もうひとつポイントとなるのが、本作には007特有の秘密兵器が登場しない事だ。わざわざ秘密兵器を持ち出さなくてもジェームズ・ボンドは、そのキャラクターだけで十分に魅力的だと私は思う。また、多機能な携帯電話をはじめ、昔ならジェームズ・ボンドしか持ち得ないアイテムが一般に流通し氾濫している現代では、それらを駆使するだけで、十分魅力的な世界を創造出来ると私は思う。そして何よりその方が、リアリティーを持って鑑賞出来るのではないかと思う。

シリーズのリニューアルにあたり、原作小説の第1作目が(007シリーズに含まれない映像作品は存在するが)今まで手付かずだったのは、先を見越していたのか、偶然なのかは分からないが、結果として幸いだったと思う。

但し、古い本棚から引っぱりだして来たストーリーは、正直、少々強引に思える節もある。しかし男のプライドが描かれていると解釈すれば良いのだと思う。アクションではないジェームズ・ボンドと敵役ル・シッフルの攻防は、緊迫した大人の味わいを感じさせる。

忘れてならないのは、ボンドガール・ヴェスパーを演じたエヴァ・グリーンの存在だ。彼女のゴージャスで妖艶な色気は、本作を彩る上で、十分過ぎる程に際立つ。そんな彼女とジェームズ・ボンドとの関係は、ル・シッフルとの心理戦以上に見応えを感じる。
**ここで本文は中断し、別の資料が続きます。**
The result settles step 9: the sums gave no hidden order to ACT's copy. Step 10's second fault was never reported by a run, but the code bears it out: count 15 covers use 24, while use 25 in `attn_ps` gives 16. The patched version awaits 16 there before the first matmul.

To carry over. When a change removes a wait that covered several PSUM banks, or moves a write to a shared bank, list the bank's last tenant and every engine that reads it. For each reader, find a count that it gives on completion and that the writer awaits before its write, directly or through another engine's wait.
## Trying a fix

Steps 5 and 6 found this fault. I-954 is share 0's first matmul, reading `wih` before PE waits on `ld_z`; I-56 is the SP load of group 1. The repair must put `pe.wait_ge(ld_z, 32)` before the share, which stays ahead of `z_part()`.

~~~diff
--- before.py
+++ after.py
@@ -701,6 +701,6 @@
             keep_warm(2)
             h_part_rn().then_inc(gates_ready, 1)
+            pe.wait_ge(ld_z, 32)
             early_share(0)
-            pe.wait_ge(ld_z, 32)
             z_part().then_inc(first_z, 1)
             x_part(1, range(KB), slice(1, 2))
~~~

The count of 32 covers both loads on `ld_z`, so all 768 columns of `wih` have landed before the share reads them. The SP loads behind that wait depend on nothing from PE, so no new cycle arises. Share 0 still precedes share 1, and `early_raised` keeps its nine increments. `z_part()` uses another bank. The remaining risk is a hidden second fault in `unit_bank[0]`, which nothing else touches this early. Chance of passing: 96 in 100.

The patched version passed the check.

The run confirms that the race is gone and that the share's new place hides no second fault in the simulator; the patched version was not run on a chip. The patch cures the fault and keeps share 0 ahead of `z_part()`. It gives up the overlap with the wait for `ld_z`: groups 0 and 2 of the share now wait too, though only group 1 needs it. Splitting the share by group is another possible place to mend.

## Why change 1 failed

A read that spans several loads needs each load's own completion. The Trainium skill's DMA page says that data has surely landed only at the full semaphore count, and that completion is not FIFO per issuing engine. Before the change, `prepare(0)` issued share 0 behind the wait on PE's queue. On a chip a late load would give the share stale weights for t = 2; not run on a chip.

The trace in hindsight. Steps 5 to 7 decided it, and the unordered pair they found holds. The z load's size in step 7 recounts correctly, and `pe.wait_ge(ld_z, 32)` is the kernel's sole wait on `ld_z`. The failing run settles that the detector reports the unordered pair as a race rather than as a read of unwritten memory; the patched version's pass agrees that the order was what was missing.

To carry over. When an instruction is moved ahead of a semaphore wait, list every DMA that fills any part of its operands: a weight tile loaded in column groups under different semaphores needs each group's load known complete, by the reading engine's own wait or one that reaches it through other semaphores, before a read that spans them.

作品をジャンル分けするなら、前作までは007という特別なジャンルに属していただろう。もちろん、それは悪いことではなく、作品として何よりも尊ばれる、唯一無二である事を示す証となるだろう。だが、固執し過ぎた独自性には悪い面も存在するだろう。

ファンの中には、余裕も秘密兵器もない本作を、007を骨抜きにされたと感じる人がいるのかも知れない。しかし、それでも私はジェームズ・ボンドのキャラクターの骨格は残っていると思うし、シェイプされた分、今までなかった要素を上手い具合に吸収し、さらなる高みに到達したのではないかと思う。

007が持つネームバリューと本作のグラマラスな雰囲気の所為かも知れないが、私は、従来のイメージの良いところを残しつつ、時代やニーズに合わせて、大胆に方向転換した高級ブランドに似た感覚を本作に持った。その方針の顔となるダニエル・クレイグは、今時の作風に適した俳優ではないかと思う。

007というジャンルから離れ、他と同じ土俵で勝負した本作は、多くの人を魅了するのではないかと思う。